Clue-by-four: the solution to my problem is refunding my money when you sell me a defective, non-functional product.

This, my friends, is what you can expect from Acronis TrueImage. Just putting that out there. I spent 53 bucks for a big fat nothing.

Hello Kaio,

My name is Andrey, I am Acronis Forum Community manager.
I’ve come across your review at this forum and found your case with our support team.

I see that we’re missing opportunities here and I’ve already moved forward and refunded your purchase. You should see the the credit back to your CC in about 5 business days.

I would like to apologize on behalf of Acronis for the inconveniences caused. I’ve already escalated your case to support management. It will be carefully analyzed and necessary corrective actions taken.

Thanks,
Andrey Zarubin.
Acronis Forum Community Manager

Hello Kaio,

My name is Analog, I am Fake Acronis Forum Community manager.
I’ve come across your review at this forum and found your case with our support team.

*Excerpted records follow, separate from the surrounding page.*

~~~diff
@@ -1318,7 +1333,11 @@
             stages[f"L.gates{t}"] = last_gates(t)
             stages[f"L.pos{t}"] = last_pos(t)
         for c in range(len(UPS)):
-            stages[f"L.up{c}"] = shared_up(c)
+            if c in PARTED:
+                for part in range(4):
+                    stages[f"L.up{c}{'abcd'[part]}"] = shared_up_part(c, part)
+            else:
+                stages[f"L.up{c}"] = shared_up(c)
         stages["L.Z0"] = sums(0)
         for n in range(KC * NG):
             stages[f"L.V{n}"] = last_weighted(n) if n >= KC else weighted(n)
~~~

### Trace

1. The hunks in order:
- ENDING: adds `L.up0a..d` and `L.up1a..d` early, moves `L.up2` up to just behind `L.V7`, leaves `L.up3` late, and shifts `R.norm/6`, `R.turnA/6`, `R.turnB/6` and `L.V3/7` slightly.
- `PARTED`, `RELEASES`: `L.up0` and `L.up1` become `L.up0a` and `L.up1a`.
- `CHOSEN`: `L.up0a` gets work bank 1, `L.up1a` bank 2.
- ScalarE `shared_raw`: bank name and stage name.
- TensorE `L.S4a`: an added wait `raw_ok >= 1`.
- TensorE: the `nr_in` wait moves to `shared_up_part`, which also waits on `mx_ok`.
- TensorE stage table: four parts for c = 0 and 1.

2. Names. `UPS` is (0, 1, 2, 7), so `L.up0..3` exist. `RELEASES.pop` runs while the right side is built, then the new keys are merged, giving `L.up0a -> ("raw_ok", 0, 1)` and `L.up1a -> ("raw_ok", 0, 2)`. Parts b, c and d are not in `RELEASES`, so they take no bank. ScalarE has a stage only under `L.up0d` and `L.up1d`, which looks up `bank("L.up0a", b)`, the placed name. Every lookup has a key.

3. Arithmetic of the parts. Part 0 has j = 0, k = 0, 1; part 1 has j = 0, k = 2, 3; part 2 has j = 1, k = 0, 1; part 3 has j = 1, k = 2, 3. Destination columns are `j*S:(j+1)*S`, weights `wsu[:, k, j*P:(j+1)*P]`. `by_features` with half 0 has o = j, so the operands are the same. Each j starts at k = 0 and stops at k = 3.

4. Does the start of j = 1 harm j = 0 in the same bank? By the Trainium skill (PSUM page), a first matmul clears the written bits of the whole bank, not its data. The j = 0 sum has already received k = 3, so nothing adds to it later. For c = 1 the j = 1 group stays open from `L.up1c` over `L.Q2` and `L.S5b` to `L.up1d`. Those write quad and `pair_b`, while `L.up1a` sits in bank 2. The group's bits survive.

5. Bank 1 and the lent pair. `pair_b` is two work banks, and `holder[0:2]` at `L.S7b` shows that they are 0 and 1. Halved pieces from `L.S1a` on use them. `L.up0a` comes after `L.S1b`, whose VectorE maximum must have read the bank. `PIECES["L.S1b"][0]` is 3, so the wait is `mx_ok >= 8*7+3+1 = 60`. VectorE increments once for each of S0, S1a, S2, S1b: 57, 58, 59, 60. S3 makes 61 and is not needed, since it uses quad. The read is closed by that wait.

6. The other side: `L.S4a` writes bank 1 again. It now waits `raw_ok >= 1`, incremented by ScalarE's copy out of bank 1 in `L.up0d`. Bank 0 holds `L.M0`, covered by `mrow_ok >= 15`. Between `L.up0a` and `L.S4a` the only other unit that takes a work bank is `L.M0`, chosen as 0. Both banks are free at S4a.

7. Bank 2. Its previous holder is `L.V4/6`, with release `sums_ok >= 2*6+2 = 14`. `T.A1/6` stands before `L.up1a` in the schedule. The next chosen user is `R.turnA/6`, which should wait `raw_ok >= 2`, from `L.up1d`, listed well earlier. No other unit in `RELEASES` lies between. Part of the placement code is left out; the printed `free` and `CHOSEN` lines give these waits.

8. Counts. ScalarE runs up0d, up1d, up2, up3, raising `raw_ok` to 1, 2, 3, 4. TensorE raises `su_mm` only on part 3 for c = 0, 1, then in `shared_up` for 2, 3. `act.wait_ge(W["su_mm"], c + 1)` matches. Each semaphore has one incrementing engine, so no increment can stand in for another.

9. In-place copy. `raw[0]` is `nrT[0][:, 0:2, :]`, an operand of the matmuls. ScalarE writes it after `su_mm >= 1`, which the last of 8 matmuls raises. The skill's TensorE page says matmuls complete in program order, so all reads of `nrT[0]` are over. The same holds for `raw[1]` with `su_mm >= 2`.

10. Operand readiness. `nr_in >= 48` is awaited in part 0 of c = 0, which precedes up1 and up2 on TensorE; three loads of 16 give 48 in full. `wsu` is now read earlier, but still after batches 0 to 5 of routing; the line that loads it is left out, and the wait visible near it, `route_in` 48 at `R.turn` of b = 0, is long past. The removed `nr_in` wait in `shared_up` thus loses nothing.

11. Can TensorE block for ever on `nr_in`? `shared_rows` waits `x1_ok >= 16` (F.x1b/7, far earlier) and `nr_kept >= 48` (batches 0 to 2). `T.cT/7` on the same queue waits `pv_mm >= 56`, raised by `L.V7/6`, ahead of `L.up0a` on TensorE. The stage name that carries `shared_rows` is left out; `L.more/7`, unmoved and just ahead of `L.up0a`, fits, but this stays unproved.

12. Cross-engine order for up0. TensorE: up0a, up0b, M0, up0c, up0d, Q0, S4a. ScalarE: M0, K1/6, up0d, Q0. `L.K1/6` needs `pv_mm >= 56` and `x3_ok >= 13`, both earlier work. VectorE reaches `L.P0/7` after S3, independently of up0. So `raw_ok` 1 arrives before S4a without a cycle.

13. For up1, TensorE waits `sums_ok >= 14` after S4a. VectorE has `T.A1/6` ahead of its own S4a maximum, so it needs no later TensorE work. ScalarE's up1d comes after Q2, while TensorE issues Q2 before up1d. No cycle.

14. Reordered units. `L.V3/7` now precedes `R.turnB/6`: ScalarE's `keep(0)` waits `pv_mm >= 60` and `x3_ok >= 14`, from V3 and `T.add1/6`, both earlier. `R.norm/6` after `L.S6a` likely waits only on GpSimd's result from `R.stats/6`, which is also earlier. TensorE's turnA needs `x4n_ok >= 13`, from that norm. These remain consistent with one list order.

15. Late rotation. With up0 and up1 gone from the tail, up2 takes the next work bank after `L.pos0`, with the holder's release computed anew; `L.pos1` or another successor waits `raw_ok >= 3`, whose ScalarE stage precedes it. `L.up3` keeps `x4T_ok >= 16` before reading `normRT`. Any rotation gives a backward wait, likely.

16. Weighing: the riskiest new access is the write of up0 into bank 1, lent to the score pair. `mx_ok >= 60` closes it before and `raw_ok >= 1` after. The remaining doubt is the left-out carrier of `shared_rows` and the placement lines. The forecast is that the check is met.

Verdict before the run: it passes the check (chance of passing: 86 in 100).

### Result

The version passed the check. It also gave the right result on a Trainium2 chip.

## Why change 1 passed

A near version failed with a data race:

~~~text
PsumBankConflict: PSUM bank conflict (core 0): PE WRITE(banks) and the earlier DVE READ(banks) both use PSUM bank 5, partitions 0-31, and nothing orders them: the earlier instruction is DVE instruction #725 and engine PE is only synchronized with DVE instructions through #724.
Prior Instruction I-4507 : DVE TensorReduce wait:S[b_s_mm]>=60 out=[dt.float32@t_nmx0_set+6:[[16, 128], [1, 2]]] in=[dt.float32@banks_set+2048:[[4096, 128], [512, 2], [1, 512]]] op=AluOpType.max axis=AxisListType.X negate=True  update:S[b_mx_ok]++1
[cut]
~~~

I see that we’re missing opportunities here but I believe we can continue to provide Excellent Customer Service. I would like to arrange another support call with one of our highly skilled technicians. Our technician will most likely miss the appointment. However, in the unlikely event that our technician does call you in time, I can assure you (s)he will be rude and unhelpful and not solve any of your issues. There is also a good possibility that our technician will modify your configuration and introduce new system stability issues before abruptly disconnecting because it is the end of a shift.

I would like to apologize on behalf of Acronis for the inconveniences caused. I’ve already escalated your case to support management. After carefully analyzing your case, we will conclude that it is all your fault anyway. We use Ghost for all of our backups and are shocked that anyone actually uses TrueImage.